Come sulla testa del naufrago
l’onda si abbatte e pesa,
l’onda sopra la quale appena prima alta
e aperta scorreva la vista del misero
a scorgere lontani approdi
ma invano [perché la gloria è effimera];

così su quell’anima scese
il cumolo delle memorie.
Oh quante volte egli per i posteri
cercò di scrivere di sé stesso [cioè cercò di scrivere le sue memorie],
ma sulle pagine eterne [così sarebbero diventate se le avesse scritte]
cadde la mano stanca!

Oh quante volte, al silenzioso
morire di un giorno ozioso,
chinati gli occhi fulminanti,
con le braccia conserte al petto,
se ne stette, e lo assalì il ricordo
dei giorni che furono!

E ripensò alle tende degli accampamenti
mobili [cioè che rapidamente si potevano spostare], alle trincee nemiche prese d’assalto,
ai lampi emanati dal suo esercito,
alla carica che si muoveva come un’onda dei cavalli,
ai comandi concitati
e alla pronta ubbidienza [dei soldati].

Ahi! forse di fronte a tanto strazio
cadde il suo spirito angosciato,
e si disperò; ma forte
dal cielo venne una mano,
e in un’aria più respirabile
lo trasportò pietosa;

e lo condusse, per i fioriti
sentieri della speranza,
ai campi eterni, al premio
che supera ogni desiderio,
dove la gloria passata
non è altro che silenzio e tenebre.

O splendida immortale! benefica
Fede abituata ai trionfi!
Scrivi anche questo, rallegrati:
poiché una grandezza più superba [di quella di Napoleone]
si era mai chinata di fronte
al momento infamante del Calvario [cioè, mai nessuno più grande di Napoleone si era umiliato davanti a Cristo].

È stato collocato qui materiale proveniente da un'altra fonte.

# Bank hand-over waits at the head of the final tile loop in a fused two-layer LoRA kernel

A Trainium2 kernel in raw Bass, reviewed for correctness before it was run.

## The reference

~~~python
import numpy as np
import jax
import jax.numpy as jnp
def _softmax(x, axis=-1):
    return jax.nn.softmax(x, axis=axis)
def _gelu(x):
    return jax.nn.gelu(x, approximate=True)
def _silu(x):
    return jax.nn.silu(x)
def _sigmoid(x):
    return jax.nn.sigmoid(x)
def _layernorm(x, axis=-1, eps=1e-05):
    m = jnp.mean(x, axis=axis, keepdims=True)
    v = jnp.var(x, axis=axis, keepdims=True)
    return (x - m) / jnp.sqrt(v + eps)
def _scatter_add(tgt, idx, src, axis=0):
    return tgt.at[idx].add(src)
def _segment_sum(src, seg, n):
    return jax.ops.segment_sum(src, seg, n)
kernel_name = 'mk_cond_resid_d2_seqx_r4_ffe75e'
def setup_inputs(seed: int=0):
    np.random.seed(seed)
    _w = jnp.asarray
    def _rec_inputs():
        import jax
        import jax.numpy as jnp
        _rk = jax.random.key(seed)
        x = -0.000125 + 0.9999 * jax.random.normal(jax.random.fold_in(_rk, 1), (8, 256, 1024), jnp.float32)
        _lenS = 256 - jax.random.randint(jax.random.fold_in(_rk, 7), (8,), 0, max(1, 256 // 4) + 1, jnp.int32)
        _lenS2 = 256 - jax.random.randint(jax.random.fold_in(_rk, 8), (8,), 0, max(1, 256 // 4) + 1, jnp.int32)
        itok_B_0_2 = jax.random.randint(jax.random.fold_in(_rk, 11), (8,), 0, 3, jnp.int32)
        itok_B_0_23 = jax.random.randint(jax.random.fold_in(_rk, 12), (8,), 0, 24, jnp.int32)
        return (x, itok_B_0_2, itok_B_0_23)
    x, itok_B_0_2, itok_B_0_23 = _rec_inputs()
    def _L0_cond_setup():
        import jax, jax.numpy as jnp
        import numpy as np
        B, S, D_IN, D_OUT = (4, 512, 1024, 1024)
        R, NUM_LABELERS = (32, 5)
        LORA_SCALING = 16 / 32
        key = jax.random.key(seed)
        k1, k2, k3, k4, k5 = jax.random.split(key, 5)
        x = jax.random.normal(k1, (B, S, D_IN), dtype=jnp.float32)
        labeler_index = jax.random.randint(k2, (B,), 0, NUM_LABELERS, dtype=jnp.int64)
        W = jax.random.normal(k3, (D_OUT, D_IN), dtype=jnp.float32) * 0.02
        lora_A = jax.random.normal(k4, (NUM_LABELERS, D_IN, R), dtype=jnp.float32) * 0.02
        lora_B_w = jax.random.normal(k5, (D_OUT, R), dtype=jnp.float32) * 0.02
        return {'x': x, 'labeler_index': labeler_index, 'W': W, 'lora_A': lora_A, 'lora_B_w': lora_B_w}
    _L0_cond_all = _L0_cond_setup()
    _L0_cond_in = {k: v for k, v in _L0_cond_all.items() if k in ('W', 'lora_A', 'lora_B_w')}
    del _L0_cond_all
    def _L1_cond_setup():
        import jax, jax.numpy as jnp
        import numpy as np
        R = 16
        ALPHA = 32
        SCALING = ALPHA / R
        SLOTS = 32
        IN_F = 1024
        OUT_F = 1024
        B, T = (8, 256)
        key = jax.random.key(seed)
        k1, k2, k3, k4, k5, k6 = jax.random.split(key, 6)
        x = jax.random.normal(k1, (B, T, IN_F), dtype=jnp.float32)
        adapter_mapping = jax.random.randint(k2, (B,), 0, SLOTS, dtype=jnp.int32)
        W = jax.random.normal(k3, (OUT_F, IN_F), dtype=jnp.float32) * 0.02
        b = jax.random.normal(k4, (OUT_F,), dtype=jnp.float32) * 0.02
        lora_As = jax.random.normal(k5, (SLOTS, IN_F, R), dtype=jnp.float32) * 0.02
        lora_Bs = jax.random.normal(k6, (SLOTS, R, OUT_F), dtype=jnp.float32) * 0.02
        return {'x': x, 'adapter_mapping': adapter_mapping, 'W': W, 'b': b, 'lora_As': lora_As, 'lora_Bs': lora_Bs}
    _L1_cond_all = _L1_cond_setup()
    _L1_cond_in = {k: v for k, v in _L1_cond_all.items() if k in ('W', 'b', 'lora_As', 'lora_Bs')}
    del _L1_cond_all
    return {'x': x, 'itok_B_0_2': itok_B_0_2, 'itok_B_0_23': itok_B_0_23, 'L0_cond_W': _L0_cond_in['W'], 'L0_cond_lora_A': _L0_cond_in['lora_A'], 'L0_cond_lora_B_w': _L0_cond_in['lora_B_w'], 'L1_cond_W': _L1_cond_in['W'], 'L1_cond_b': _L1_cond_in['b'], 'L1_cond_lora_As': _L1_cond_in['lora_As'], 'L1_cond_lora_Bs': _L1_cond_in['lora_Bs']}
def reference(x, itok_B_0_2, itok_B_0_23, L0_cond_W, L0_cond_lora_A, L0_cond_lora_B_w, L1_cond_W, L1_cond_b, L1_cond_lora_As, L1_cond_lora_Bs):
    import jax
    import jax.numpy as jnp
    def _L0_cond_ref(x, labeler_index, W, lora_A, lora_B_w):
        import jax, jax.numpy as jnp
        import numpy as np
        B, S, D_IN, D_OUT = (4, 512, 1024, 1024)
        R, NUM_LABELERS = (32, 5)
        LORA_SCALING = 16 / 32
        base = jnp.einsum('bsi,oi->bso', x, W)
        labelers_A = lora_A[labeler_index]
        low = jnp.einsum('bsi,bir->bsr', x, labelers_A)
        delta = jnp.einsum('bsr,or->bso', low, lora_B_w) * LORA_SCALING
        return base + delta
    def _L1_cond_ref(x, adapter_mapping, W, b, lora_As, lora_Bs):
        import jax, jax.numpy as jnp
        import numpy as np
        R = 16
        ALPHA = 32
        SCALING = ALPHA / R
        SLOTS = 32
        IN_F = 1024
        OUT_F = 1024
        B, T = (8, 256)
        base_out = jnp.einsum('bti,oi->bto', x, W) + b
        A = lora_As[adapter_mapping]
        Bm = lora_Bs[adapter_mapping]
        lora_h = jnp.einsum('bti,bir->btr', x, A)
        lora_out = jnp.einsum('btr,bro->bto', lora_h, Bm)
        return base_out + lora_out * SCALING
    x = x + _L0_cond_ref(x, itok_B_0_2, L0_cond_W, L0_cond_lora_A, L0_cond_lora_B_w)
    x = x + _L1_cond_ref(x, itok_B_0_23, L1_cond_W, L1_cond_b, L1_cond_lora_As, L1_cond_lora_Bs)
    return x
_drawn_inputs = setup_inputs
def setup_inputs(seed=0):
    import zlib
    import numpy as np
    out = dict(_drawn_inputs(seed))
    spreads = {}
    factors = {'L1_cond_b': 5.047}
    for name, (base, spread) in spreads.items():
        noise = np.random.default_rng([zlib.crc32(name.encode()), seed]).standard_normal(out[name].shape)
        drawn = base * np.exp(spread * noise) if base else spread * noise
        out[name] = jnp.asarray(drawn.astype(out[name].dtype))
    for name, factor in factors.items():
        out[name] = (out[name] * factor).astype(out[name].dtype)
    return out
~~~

Tu [Fede] dalle stanche ceneri
allontana ogni parola maledicente:
quel Dio che getta a terra e che fa risorgere,
che dà dolore e che consola,
sul letto di morte abbandonato
accanto a lui posò.

SINTESI DEL SIGNIFICATO DI QUESTA POESIA:

Egli è morto. E come è rimasto immobile il suo corpo, così la terra se ne resta sbigottita all’annuncio della sua scomparsa e non sa quando mai un altro uomo simile verrà a calpestarla. Io lo vidi quand’era luminoso sul trono, quando fu sconfitto, risorse e cadde definitivamente e non mescolai la mia voce a quella di mille altri, né per lodarlo servilmente, né per oltraggiarlo codardamente. Ma ora che non c’è più, voglio cantarne la grandezza, quando dalle Alpi all’Egitto, dalla Spagna alla Germania agiva rapido e le sue imprese sconvolsero il mondo da un luogo all’altro. Solo i posteri potranno dire se la sua fu vera gloria; noi possiamo soltanto vedere in lui impressa l’orma di Dio. Da quando immaginò tremante la sua gloria, e con spirito ribelle servì gli altri, pensando però di giungere lui stesso al trono; e l’ottenne, anche se sembrava una follia sperarlo. Egli provò ogni cosa: la gloria dopo il pericolo, la sconfitta e la vittoria, la corona e l’esilio e per ben due volte. Bastò che egli si presentasse e due secoli gli si sottomisero; egli li zittì e ne divenne arbitro. Poi sparì, costretto a vivere prigioniero in un angolo di terra, ancora invidiato e compianto, odiato e amato con uguale intensità. Come il mare avvolge e trascina al fondo un naufrago, così il ricordo del passato gli si accumulò addosso; egli cercò di scrivere le sue memorie, ma non ci riuscì. Quante volte i ricordi lo oppressero nei suoi giorni oziosi, quando ripensava alle sue imprese e a come lui comandasse e gli altri, subito, ubbidivano! Quale strazio lo portò alla disperazione; ma proprio allora una mano pietosa lo aiutò e lo portò sui sentieri della speranza, verso il premio che supera ogni gloria terrena. O Fede, bella e immortale, che sei riuscita a piegare un uomo simile davanti a te! Allontana da lui ogni parola malvagia: perché Dio, che è capace di abbattere e di innalzare, di angosciare e di consolare, gli si posò accanto.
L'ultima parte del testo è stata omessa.